Work instructions
In the entries that follow, the first line to write out is the one containing "The forecast's parts", and the last is the one containing "The prediction was 1267.5". Reproduce that stretch exactly, with nothing before or after it.

(Data entries)
- Opening Delimiter -
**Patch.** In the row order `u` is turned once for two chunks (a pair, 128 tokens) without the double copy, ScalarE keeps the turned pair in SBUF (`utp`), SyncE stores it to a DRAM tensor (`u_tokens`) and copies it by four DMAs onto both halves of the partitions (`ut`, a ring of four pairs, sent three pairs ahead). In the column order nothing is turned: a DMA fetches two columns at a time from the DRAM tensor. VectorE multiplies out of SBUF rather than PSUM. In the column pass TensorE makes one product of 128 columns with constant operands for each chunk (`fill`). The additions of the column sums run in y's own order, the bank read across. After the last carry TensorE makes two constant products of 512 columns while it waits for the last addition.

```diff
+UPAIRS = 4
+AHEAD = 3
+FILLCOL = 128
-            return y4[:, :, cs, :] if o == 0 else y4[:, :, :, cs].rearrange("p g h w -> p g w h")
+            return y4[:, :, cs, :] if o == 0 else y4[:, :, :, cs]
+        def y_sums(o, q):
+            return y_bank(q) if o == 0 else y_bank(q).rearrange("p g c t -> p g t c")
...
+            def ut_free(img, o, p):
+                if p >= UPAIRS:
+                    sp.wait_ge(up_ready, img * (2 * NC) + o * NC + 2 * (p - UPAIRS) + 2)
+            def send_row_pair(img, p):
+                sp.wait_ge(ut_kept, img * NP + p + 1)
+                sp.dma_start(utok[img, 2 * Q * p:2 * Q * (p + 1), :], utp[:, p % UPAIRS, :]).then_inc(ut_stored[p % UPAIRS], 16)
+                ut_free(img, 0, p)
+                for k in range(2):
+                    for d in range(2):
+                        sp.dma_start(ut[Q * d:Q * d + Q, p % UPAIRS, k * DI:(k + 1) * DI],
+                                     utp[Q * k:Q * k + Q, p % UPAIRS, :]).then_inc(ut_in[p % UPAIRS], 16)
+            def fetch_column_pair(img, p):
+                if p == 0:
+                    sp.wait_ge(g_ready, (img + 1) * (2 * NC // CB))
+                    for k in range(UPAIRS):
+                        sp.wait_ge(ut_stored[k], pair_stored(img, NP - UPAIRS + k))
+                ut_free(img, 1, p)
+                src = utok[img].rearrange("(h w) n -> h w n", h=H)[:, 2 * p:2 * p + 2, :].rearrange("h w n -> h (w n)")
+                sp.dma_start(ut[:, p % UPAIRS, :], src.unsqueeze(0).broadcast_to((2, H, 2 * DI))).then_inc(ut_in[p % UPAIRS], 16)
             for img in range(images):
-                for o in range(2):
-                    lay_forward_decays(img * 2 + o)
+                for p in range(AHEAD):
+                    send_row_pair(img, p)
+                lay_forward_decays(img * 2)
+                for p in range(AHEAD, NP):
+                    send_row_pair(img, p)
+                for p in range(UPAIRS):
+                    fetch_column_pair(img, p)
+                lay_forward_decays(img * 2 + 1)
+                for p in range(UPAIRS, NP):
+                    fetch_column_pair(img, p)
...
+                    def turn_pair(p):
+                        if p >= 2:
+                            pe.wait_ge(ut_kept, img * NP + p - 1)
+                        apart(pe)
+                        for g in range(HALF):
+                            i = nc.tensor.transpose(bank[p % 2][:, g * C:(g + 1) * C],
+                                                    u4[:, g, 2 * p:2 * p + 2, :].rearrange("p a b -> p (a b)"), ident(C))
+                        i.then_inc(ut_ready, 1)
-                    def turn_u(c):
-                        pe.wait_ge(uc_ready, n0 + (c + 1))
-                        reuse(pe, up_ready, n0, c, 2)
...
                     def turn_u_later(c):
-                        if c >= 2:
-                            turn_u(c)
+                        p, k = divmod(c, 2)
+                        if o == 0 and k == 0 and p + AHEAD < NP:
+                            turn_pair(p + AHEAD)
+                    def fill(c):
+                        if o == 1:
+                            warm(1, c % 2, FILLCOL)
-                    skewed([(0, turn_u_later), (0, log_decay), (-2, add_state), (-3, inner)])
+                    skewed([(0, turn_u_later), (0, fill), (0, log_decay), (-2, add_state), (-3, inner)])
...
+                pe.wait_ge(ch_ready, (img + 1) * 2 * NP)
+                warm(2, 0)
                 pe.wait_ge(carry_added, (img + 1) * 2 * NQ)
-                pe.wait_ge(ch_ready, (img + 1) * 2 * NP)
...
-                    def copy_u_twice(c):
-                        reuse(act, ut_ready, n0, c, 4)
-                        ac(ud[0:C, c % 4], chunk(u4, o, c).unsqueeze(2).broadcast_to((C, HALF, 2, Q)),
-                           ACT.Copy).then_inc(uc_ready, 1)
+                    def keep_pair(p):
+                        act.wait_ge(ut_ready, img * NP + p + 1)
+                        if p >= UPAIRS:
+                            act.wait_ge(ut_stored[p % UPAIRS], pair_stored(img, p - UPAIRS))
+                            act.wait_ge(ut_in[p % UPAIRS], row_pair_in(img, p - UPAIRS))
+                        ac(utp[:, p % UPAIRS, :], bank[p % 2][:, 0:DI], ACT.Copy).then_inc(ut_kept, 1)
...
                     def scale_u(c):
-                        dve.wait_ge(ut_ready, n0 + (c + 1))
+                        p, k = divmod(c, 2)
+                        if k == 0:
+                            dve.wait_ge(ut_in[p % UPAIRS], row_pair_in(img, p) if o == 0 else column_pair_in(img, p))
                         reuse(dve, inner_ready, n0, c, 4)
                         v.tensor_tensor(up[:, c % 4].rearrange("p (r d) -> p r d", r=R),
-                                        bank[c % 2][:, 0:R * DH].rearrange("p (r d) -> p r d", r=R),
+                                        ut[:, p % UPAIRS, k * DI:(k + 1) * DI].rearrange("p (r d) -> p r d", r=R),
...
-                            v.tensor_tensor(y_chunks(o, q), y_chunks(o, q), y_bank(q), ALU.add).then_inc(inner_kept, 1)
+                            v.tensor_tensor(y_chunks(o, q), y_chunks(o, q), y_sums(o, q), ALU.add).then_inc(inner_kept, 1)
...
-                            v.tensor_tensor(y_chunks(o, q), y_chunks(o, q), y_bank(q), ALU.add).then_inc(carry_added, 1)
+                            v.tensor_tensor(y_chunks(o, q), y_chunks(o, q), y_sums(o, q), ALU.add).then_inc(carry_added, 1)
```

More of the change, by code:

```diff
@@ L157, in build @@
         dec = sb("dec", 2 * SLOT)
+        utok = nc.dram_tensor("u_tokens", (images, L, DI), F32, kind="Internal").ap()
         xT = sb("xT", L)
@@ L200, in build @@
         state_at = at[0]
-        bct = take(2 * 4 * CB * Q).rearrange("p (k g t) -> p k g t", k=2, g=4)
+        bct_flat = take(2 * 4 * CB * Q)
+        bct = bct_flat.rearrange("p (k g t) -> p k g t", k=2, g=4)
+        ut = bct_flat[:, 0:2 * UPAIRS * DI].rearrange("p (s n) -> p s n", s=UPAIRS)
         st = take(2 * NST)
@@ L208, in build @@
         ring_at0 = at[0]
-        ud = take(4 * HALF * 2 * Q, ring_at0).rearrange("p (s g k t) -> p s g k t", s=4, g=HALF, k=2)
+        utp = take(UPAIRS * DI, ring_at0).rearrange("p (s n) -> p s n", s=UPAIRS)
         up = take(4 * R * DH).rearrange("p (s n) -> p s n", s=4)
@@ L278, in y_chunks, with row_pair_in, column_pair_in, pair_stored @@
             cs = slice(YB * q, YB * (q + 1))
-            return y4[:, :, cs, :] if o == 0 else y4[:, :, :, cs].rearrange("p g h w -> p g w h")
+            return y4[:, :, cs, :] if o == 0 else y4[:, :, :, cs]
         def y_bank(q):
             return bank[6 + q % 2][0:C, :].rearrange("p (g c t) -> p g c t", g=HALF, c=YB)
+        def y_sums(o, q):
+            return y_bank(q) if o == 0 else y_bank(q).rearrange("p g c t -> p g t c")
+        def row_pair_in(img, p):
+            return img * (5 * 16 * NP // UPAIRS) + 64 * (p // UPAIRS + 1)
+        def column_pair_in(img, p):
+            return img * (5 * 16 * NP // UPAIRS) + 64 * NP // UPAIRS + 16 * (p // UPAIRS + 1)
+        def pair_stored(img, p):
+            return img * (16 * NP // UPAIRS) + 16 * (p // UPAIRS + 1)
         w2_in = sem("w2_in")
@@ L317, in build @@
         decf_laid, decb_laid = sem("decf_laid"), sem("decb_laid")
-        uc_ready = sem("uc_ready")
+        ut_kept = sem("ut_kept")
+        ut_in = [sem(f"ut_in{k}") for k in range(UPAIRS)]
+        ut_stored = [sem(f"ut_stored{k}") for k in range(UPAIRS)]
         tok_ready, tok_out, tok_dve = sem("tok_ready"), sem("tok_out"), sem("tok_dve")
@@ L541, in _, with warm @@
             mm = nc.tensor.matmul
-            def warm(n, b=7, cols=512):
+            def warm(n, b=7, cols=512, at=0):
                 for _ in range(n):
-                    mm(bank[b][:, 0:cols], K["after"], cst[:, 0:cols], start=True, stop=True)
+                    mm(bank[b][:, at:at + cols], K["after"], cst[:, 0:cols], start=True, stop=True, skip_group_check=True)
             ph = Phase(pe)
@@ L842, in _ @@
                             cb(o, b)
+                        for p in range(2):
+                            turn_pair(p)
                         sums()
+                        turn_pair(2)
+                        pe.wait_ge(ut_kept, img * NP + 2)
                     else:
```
- Closing Delimiter -
- Opening Delimiter -
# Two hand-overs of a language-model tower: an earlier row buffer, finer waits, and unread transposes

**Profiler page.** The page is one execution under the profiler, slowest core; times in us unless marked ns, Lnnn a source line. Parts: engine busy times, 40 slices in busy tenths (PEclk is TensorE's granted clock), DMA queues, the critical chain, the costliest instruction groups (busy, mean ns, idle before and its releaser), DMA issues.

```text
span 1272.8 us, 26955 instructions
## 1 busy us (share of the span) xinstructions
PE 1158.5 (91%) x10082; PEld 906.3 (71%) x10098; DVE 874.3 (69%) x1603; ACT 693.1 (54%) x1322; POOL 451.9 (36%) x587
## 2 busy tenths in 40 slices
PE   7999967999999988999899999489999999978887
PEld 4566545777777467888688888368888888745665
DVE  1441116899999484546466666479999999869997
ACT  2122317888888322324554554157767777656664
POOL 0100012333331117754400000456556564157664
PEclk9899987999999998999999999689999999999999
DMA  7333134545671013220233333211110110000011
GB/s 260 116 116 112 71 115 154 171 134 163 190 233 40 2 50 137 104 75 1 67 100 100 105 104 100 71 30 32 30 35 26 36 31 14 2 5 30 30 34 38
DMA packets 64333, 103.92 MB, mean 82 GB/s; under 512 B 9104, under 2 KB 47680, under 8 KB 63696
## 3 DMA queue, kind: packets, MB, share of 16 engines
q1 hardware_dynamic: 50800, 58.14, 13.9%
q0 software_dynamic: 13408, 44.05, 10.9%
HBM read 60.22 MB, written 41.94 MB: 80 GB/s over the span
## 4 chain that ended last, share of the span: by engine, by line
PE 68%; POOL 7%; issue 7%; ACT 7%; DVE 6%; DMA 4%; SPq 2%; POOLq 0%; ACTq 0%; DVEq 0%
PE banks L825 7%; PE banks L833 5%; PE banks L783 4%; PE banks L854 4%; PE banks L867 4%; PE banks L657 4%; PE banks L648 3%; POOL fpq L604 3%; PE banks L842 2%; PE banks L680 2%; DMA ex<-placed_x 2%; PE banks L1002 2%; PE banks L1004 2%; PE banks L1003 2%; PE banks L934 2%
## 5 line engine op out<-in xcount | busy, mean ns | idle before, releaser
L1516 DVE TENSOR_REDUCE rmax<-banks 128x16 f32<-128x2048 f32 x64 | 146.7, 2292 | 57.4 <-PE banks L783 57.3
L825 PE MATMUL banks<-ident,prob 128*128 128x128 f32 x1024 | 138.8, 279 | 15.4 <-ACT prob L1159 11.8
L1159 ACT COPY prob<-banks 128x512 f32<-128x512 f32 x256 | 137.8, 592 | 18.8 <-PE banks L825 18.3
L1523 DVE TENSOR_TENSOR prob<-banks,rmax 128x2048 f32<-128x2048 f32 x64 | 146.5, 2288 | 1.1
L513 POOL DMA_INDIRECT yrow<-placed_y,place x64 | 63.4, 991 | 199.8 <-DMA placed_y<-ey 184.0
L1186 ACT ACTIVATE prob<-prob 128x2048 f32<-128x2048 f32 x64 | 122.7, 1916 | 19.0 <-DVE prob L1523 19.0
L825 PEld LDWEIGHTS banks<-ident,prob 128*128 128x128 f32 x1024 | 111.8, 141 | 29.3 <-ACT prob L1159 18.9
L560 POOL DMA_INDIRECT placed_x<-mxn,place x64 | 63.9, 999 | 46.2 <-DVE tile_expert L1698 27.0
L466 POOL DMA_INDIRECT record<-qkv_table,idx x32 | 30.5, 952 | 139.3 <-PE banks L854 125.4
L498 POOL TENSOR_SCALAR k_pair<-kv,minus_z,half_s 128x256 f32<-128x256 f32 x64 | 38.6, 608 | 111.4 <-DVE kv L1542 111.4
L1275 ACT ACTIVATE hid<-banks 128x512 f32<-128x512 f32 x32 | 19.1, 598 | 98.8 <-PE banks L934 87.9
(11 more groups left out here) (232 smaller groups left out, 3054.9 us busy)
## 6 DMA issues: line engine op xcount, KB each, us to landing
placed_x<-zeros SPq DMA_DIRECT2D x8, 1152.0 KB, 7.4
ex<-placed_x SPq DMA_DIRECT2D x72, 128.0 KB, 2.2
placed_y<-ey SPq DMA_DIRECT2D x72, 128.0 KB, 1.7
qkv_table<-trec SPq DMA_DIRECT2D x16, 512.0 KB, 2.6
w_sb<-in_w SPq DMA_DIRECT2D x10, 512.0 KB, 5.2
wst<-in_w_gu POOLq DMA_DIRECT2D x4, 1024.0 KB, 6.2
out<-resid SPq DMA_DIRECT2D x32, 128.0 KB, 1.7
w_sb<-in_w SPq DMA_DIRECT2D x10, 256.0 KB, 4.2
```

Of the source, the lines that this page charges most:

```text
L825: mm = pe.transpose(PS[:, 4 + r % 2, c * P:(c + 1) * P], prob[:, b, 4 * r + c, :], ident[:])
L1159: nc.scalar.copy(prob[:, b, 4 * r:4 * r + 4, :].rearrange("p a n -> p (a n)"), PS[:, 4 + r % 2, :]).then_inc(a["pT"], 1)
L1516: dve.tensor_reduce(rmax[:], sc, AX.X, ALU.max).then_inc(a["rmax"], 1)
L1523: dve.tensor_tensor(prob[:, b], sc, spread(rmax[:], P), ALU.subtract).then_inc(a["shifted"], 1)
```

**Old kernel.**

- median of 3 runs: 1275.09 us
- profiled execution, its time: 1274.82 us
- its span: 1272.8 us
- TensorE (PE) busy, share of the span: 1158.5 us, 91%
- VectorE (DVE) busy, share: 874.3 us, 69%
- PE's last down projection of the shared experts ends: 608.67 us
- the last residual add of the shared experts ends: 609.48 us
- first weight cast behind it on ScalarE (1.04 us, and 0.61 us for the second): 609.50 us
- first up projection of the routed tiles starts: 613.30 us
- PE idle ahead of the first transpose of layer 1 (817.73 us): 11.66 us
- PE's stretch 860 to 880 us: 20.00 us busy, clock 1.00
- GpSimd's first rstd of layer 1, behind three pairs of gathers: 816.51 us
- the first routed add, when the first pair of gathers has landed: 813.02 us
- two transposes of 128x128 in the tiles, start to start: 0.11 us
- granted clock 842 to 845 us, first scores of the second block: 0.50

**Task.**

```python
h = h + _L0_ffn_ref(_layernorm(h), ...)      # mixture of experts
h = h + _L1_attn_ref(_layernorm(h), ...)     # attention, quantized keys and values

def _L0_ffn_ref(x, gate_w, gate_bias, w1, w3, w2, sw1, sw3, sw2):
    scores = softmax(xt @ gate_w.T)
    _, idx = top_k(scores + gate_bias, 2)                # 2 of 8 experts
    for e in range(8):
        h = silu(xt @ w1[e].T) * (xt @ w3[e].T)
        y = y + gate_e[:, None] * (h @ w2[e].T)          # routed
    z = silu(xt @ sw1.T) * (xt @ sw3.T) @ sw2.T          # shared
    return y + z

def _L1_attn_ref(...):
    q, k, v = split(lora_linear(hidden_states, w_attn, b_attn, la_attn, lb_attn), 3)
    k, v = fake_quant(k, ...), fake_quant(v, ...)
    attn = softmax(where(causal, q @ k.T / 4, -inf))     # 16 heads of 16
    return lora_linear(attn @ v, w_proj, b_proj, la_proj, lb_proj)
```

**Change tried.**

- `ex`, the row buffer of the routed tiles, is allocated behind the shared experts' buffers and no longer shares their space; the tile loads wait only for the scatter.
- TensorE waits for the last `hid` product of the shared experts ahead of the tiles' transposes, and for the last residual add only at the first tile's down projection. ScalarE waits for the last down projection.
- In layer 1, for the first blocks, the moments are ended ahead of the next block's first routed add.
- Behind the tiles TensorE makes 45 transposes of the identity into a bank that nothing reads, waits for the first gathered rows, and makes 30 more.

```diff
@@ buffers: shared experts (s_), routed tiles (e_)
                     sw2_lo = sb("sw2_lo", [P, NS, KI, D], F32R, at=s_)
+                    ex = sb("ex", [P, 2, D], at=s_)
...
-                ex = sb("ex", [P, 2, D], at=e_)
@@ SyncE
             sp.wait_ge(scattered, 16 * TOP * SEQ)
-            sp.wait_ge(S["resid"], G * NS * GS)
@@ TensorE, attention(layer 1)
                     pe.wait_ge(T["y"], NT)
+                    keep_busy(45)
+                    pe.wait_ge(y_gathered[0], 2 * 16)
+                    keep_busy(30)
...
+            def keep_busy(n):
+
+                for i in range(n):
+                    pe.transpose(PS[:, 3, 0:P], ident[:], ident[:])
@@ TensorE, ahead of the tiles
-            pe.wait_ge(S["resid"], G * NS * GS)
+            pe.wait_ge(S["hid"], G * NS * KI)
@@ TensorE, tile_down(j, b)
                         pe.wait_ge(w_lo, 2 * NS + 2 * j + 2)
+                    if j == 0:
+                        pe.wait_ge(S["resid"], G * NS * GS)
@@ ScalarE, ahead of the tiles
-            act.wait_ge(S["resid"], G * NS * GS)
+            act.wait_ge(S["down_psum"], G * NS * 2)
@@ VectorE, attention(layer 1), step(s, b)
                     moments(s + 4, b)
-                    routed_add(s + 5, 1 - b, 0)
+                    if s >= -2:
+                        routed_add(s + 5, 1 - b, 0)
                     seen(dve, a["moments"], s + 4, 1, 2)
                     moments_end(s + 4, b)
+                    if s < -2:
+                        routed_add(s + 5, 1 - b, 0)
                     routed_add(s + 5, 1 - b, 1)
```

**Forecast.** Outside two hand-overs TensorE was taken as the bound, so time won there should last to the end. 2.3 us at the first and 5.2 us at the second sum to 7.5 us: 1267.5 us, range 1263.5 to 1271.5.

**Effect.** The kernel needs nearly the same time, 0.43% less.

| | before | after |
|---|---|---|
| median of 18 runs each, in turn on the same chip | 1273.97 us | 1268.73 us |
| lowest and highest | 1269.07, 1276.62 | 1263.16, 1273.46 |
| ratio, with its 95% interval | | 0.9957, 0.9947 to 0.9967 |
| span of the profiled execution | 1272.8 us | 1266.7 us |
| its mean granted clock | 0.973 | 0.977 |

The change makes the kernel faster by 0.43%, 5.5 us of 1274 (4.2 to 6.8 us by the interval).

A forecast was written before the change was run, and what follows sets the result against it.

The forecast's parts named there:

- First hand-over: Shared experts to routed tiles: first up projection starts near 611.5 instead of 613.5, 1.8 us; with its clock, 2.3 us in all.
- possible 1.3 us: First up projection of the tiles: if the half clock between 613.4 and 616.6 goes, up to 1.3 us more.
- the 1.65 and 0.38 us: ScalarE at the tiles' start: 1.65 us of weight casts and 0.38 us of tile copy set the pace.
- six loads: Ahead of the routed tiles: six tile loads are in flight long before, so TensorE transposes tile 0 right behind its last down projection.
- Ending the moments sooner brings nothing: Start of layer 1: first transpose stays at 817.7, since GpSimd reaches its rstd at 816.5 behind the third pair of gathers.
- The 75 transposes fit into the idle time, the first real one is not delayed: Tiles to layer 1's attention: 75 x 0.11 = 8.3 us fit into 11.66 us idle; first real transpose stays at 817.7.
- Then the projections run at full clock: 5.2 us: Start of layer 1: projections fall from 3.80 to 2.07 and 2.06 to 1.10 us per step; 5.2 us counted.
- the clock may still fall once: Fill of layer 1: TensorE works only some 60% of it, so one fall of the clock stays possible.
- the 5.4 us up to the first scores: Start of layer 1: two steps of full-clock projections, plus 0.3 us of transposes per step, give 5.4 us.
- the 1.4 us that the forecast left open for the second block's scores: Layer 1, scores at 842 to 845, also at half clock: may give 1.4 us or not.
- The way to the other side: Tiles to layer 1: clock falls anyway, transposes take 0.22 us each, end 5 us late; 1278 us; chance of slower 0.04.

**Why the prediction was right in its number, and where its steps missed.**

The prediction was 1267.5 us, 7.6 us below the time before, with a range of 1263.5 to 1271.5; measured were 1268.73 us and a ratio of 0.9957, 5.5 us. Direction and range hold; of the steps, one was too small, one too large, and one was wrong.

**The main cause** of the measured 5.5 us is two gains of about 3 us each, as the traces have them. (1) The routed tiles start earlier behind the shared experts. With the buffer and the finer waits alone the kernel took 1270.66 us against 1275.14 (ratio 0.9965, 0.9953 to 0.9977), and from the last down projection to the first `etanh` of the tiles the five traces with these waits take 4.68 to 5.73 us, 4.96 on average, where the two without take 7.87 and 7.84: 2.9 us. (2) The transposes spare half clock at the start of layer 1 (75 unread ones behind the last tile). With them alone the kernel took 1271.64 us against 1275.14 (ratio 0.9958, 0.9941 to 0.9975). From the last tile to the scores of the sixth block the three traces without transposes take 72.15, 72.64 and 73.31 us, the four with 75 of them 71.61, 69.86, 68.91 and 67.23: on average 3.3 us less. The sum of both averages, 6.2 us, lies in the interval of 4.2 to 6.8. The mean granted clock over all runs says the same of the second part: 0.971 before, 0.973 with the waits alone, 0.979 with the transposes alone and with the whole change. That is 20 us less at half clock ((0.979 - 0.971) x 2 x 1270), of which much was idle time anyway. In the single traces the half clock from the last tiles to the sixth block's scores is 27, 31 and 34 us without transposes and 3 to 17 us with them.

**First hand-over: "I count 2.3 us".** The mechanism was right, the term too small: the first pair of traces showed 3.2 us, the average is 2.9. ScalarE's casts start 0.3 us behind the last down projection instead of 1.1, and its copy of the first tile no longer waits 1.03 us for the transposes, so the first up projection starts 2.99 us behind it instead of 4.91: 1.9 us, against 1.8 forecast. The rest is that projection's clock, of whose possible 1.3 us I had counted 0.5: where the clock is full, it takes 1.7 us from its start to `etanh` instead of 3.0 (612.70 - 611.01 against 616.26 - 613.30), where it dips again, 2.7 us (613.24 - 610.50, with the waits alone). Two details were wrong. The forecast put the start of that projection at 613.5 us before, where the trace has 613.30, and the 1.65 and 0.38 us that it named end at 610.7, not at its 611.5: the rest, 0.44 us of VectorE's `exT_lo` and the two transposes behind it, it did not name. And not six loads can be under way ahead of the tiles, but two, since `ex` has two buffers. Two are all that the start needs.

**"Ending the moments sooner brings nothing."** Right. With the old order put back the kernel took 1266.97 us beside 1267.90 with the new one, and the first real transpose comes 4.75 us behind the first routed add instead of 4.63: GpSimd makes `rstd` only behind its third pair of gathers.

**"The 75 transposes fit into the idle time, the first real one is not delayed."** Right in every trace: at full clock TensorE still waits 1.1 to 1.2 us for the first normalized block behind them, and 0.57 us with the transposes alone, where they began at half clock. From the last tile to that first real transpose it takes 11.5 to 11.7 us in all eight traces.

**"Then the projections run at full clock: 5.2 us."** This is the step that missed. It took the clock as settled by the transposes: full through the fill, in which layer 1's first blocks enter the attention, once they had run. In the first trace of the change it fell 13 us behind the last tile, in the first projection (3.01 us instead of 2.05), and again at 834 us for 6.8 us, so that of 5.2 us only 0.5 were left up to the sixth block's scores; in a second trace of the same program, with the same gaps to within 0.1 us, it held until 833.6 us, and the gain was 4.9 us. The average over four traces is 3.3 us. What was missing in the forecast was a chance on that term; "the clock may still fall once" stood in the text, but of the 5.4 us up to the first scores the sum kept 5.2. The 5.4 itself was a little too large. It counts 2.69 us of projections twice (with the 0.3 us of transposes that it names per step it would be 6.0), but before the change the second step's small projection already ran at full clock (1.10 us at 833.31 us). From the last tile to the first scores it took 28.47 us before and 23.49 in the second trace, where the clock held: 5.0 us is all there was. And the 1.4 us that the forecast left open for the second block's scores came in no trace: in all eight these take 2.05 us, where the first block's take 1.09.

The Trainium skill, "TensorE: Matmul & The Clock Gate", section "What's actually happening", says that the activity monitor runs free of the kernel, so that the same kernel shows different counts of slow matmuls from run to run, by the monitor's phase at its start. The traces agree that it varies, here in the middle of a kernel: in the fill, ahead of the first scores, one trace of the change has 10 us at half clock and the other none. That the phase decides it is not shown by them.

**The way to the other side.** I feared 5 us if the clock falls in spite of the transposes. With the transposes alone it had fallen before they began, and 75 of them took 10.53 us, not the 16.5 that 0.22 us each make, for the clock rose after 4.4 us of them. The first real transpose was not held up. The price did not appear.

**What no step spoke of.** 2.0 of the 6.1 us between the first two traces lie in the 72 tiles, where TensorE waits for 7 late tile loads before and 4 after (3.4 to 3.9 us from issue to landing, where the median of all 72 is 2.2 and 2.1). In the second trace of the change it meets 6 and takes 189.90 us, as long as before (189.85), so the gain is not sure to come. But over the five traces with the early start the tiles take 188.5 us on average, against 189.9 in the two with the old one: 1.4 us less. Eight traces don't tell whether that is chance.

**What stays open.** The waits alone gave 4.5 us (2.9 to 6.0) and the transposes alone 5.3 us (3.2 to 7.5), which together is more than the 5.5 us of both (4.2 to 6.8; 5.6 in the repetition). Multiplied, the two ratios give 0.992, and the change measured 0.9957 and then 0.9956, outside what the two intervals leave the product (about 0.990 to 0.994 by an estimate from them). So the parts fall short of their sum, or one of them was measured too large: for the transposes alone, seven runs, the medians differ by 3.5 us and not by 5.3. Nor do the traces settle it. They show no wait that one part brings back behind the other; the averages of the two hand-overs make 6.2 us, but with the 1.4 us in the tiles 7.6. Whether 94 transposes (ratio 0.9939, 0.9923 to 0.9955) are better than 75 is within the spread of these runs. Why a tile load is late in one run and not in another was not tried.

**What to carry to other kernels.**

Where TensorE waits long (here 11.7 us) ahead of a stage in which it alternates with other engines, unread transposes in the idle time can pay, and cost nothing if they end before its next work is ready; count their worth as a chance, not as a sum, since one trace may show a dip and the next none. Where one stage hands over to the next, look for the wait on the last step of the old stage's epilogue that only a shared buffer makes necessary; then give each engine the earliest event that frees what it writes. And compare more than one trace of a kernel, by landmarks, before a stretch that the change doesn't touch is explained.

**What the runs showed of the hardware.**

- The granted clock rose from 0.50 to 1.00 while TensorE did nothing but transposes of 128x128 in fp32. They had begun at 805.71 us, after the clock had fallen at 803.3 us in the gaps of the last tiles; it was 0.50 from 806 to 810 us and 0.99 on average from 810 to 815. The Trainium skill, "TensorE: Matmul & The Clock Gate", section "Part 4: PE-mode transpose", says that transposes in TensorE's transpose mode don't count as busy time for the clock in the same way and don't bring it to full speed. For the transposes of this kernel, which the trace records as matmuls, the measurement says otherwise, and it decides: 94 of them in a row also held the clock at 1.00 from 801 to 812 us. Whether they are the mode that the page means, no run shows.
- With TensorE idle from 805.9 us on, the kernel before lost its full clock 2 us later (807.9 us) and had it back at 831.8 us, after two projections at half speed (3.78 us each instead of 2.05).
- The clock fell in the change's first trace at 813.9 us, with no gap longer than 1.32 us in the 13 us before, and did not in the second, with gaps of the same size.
- Closing Delimiter -
Response to this exercise
The forecast's parts named there:

- First hand-over: Shared experts to routed tiles: first up projection starts near 611.5 instead of 613.5, 1.8 us; with its clock, 2.3 us in all.
- possible 1.3 us: First up projection of the tiles: if the half clock between 613.4 and 616.6 goes, up to 1.3 us more.
- the 1.65 and 0.38 us: ScalarE at the tiles' start: 1.65 us of weight casts and 0.38 us of tile copy set the pace.
- six loads: Ahead of the routed tiles: six tile loads are in flight long before, so TensorE transposes tile 0 right behind its last down projection.
- Ending the moments sooner brings nothing: Start of layer 1: first transpose stays at 817.7, since GpSimd reaches its rstd at 816.5 behind the third pair of gathers.
- The 75 transposes fit into the idle time, the first real one is not delayed: Tiles to layer 1's attention: 75 x 0.11 = 8.3 us fit into 11.66 us idle; first real transpose stays at 817.7.
- Then the projections run at full clock: 5.2 us: Start of layer 1: projections fall from 3.80 to 2.07 and 2.06 to 1.10 us per step; 5.2 us counted.
- the clock may still fall once: Fill of layer 1: TensorE works only some 60% of it, so one fall of the clock stays possible.
- the 5.4 us up to the first scores: Start of layer 1: two steps of full-clock projections, plus 0.3 us of transposes per step, give 5.4 us.
- the 1.4 us that the forecast left open for the second block's scores: Layer 1, scores at 842 to 845, also at half clock: may give 1.4 us or not.
- The way to the other side: Tiles to layer 1: clock falls anyway, transposes take 0.22 us each, end 5 us late; 1278 us; chance of slower 0.04.

**Why the prediction was right in its number, and where its steps missed.**

The prediction was 1267.5 us, 7.6 us below the time before, with a range of 1263.5 to 1271.5; measured were 1268.73 us and a ratio of 0.9957, 5.5 us. Direction and range hold; of the steps, one was too small, one too large, and one was wrong.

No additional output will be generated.